Theorem. Every regular space with a countable basis is normal.
Proof. Let X be a regular space with a countable basis $\mathcal{B}$. Let $A$ and $B$ be disjoint closed subsets of $X$. Each point $x$ of $A$ has a neighborhood $U$ disjoint from $B$. Using regularity, choose a neighborhood $V$ of $x$ whose closure lies in $U \dots$
I can't follow the last step made until this point; Using regularity, choose a neighborhood $V$ of $x$ whose closure lies in $U$.
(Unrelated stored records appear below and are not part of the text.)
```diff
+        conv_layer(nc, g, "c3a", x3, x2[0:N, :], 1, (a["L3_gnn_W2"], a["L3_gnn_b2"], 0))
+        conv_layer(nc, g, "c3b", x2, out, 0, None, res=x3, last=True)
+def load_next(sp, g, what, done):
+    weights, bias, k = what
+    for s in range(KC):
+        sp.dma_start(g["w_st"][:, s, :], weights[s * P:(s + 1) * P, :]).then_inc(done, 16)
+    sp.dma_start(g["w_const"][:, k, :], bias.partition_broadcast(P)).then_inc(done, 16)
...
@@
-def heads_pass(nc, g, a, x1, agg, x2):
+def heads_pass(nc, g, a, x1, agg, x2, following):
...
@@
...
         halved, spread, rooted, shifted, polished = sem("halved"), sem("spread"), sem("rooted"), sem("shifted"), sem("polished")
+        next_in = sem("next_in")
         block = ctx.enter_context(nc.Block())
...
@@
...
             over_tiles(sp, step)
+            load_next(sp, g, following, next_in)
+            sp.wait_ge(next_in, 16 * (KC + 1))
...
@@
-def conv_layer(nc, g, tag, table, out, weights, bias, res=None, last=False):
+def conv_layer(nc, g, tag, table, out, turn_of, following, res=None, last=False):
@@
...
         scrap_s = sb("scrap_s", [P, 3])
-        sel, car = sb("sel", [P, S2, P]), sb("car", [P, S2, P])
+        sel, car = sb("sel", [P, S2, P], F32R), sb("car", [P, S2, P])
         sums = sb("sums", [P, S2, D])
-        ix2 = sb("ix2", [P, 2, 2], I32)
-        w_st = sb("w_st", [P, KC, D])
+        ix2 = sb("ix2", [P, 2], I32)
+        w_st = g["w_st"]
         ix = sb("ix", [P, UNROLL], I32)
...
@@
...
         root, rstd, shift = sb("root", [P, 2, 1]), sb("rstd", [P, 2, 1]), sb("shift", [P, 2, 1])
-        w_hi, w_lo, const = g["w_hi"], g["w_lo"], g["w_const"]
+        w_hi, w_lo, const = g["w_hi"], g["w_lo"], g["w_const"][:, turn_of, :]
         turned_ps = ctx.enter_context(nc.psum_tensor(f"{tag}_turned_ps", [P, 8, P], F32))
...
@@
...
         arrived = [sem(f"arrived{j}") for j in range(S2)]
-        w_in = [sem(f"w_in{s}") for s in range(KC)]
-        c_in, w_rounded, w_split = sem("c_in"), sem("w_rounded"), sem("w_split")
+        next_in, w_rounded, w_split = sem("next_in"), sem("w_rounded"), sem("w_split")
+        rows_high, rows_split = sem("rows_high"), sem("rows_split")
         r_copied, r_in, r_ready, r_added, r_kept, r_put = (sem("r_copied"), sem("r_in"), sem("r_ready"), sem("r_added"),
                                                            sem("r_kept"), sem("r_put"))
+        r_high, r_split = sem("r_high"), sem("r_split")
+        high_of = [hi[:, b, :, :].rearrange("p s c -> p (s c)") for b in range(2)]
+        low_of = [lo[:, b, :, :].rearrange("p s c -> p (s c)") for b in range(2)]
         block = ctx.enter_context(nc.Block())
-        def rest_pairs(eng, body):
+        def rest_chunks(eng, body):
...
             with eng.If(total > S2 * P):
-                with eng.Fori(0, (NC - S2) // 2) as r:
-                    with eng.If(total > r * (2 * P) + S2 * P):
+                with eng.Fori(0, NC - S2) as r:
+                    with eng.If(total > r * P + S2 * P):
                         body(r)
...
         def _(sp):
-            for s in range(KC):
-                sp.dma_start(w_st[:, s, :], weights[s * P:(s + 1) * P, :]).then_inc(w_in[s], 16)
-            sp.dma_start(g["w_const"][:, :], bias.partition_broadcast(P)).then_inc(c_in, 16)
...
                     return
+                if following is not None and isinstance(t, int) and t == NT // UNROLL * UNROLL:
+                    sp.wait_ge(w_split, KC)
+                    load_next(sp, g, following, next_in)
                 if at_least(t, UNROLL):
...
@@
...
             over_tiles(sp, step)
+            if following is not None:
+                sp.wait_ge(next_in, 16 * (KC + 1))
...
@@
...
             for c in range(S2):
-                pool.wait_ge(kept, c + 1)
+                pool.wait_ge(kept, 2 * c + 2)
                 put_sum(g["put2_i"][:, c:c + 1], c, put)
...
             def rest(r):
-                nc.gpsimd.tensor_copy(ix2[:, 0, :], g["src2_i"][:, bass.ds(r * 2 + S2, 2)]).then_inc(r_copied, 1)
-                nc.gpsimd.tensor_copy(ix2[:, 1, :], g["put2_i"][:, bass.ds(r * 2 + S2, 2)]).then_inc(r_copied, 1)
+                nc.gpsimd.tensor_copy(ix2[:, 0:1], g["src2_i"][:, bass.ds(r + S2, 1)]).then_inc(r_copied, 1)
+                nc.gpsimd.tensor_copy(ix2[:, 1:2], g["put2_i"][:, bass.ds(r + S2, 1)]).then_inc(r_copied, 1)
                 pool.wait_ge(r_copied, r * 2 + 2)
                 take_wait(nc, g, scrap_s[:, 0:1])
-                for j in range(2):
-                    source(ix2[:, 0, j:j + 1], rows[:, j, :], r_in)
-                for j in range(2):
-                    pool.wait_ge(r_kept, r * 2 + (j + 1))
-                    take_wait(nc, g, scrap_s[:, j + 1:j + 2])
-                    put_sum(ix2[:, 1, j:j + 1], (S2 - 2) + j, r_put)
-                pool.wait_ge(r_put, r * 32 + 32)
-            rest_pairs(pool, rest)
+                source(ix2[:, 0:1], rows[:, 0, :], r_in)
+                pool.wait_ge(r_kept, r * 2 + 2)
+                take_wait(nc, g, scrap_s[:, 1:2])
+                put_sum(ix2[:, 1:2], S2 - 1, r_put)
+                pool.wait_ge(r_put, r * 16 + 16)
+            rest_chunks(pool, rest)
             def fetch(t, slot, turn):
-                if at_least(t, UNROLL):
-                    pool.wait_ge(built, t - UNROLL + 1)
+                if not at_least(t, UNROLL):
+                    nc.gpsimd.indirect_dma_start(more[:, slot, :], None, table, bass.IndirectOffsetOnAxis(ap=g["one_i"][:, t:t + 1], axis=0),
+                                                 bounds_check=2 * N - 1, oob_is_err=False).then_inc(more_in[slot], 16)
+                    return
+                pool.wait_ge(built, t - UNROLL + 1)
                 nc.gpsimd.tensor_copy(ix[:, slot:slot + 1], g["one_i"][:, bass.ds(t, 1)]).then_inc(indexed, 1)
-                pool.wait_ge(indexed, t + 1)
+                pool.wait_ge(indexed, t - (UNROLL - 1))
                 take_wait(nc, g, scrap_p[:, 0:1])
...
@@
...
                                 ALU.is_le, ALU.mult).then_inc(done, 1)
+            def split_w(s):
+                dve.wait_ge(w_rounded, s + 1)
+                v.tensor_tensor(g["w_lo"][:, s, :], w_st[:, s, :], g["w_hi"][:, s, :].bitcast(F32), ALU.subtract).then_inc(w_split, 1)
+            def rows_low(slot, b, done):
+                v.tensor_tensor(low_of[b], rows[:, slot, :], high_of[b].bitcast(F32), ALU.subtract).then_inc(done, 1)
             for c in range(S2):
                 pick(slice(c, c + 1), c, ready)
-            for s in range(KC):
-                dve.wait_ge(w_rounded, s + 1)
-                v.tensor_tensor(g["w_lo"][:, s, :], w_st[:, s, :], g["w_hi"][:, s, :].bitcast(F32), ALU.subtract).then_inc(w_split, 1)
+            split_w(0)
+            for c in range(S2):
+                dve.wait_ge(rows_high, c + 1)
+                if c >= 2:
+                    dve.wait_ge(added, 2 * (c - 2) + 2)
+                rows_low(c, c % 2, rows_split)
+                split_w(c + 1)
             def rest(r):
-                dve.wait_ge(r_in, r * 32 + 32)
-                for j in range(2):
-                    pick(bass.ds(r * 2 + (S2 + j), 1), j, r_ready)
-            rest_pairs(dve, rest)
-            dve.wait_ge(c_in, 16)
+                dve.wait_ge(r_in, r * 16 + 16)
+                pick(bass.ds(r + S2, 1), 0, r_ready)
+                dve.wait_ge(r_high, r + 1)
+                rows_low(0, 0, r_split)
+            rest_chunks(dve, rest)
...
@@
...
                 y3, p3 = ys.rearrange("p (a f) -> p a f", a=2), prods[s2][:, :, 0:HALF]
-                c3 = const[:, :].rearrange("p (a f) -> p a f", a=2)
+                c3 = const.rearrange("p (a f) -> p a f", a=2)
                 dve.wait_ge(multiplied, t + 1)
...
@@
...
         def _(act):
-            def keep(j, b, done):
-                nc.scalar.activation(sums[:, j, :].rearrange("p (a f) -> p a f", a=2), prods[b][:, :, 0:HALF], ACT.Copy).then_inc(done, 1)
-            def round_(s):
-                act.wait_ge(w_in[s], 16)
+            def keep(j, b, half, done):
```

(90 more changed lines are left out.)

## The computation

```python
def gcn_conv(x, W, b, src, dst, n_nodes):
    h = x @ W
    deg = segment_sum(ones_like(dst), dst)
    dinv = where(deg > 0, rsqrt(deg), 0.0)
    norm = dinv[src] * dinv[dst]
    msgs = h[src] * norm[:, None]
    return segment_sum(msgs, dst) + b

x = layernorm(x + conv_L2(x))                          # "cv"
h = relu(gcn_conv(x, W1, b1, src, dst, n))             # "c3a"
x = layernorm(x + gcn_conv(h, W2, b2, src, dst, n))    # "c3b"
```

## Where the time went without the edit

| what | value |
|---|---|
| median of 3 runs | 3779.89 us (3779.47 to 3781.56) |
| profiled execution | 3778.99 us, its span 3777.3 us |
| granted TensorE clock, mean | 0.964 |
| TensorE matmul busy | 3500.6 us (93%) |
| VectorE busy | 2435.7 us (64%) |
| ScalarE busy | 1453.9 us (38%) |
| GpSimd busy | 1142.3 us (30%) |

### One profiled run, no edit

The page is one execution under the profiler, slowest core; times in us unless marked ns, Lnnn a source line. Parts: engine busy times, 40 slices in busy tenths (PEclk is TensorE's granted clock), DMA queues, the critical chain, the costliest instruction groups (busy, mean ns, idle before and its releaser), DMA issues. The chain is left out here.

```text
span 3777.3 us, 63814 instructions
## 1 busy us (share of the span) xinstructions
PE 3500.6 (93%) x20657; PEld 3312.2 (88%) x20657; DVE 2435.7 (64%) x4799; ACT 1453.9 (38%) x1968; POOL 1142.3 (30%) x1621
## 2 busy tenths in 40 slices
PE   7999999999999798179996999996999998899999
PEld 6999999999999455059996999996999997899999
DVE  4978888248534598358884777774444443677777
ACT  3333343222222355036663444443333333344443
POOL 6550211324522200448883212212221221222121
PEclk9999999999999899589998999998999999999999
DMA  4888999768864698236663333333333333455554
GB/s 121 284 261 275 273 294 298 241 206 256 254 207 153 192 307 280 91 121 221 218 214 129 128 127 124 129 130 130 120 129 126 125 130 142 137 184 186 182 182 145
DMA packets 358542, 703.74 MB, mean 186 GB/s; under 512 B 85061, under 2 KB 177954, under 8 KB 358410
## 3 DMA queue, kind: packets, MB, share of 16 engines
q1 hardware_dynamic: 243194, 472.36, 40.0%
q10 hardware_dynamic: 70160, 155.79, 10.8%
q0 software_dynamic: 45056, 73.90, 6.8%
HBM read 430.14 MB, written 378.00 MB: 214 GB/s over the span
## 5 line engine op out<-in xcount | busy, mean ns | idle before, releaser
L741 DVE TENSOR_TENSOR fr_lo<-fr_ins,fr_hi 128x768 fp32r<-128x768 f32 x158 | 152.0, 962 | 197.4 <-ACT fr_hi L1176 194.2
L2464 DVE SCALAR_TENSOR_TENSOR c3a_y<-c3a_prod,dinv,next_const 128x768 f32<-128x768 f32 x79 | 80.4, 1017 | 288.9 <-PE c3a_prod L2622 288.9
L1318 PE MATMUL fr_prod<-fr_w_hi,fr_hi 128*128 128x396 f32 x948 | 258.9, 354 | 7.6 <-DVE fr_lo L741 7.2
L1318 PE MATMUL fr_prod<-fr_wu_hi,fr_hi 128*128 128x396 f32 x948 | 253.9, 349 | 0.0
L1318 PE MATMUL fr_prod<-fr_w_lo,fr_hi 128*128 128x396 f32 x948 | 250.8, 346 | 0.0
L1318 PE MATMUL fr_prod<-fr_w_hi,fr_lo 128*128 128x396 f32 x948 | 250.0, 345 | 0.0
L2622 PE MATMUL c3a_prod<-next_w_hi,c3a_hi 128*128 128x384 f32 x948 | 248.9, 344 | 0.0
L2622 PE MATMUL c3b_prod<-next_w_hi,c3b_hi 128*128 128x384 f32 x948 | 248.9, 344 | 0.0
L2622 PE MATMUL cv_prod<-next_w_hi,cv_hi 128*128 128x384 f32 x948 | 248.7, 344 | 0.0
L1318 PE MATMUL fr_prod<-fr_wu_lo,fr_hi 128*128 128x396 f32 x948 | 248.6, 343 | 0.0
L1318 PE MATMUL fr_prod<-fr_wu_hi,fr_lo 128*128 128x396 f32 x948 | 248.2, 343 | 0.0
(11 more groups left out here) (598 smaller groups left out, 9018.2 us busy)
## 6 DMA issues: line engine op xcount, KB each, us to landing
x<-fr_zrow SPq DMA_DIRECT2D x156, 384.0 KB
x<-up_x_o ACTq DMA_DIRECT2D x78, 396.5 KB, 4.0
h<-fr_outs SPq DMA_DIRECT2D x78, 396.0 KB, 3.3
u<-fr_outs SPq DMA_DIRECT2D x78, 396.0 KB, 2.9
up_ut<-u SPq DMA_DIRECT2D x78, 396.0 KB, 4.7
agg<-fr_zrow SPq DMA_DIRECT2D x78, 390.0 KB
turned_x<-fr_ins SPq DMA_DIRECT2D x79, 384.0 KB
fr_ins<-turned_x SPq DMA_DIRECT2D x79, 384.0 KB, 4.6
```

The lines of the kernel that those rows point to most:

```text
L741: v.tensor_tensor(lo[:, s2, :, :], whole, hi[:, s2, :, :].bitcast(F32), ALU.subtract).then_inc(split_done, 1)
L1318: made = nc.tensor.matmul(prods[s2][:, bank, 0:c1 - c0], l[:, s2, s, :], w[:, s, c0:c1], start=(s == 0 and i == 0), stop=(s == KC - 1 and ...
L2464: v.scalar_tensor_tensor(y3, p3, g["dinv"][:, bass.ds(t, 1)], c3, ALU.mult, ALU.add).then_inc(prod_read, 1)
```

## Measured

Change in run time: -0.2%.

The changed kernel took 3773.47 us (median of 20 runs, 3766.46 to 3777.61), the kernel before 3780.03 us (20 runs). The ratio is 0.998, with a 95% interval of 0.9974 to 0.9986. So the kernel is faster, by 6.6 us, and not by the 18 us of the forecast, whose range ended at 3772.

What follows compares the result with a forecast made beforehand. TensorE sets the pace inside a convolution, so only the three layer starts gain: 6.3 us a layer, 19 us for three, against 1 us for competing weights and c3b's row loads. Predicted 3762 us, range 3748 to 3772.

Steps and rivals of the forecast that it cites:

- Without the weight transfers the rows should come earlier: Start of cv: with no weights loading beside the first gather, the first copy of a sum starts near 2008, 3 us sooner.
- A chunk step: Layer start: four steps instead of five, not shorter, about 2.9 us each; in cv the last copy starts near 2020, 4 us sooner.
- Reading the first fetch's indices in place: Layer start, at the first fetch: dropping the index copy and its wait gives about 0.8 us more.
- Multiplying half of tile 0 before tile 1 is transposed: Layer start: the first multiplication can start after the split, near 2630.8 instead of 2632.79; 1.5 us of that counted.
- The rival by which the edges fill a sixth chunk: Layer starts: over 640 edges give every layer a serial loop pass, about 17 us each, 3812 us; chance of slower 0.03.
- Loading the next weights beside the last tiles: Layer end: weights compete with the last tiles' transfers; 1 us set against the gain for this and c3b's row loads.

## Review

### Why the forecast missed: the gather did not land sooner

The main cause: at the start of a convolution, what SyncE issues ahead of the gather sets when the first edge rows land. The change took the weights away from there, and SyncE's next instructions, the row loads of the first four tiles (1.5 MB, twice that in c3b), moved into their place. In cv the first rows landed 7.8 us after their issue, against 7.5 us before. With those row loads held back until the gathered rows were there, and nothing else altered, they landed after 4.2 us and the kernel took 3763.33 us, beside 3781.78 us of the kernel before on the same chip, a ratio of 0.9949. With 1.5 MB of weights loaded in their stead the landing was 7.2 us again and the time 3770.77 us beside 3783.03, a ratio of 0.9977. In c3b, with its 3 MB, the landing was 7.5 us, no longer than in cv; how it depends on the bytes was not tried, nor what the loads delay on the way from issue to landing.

I do know that $X$ is a regular space if, given any nonempty closed set $F$ and any point $x$ that does not belong to $F$, there exists a neighbourhood $U$ of $x$ and a neighbourhood $V$ of $F$ that are disjoint.
Could anyone help me with some insights?
Thanks in advance.
$x$ is a point. $U\ni x$ is open. $X\setminus U$ is closed. Regularity implies that there are disjoint neighborhoods $V \ni x$ and $V' \supset X\setminus U$.
We have $$ V\cap V' = \emptyset \implies V \subseteq X \setminus V' $$ Note that the right hand side is the complement of an open set and so is closed. Take the closure on both sides we have $$ \bar{V} \subseteq \overline{X\setminus V'} = X\setminus V'$$
Now since $$ X\setminus U \subseteq V'$$ from de Morgan's laws we have $$ X\setminus V' \subseteq U $$ and so $$ \bar{V} \subseteq U $$ as desired.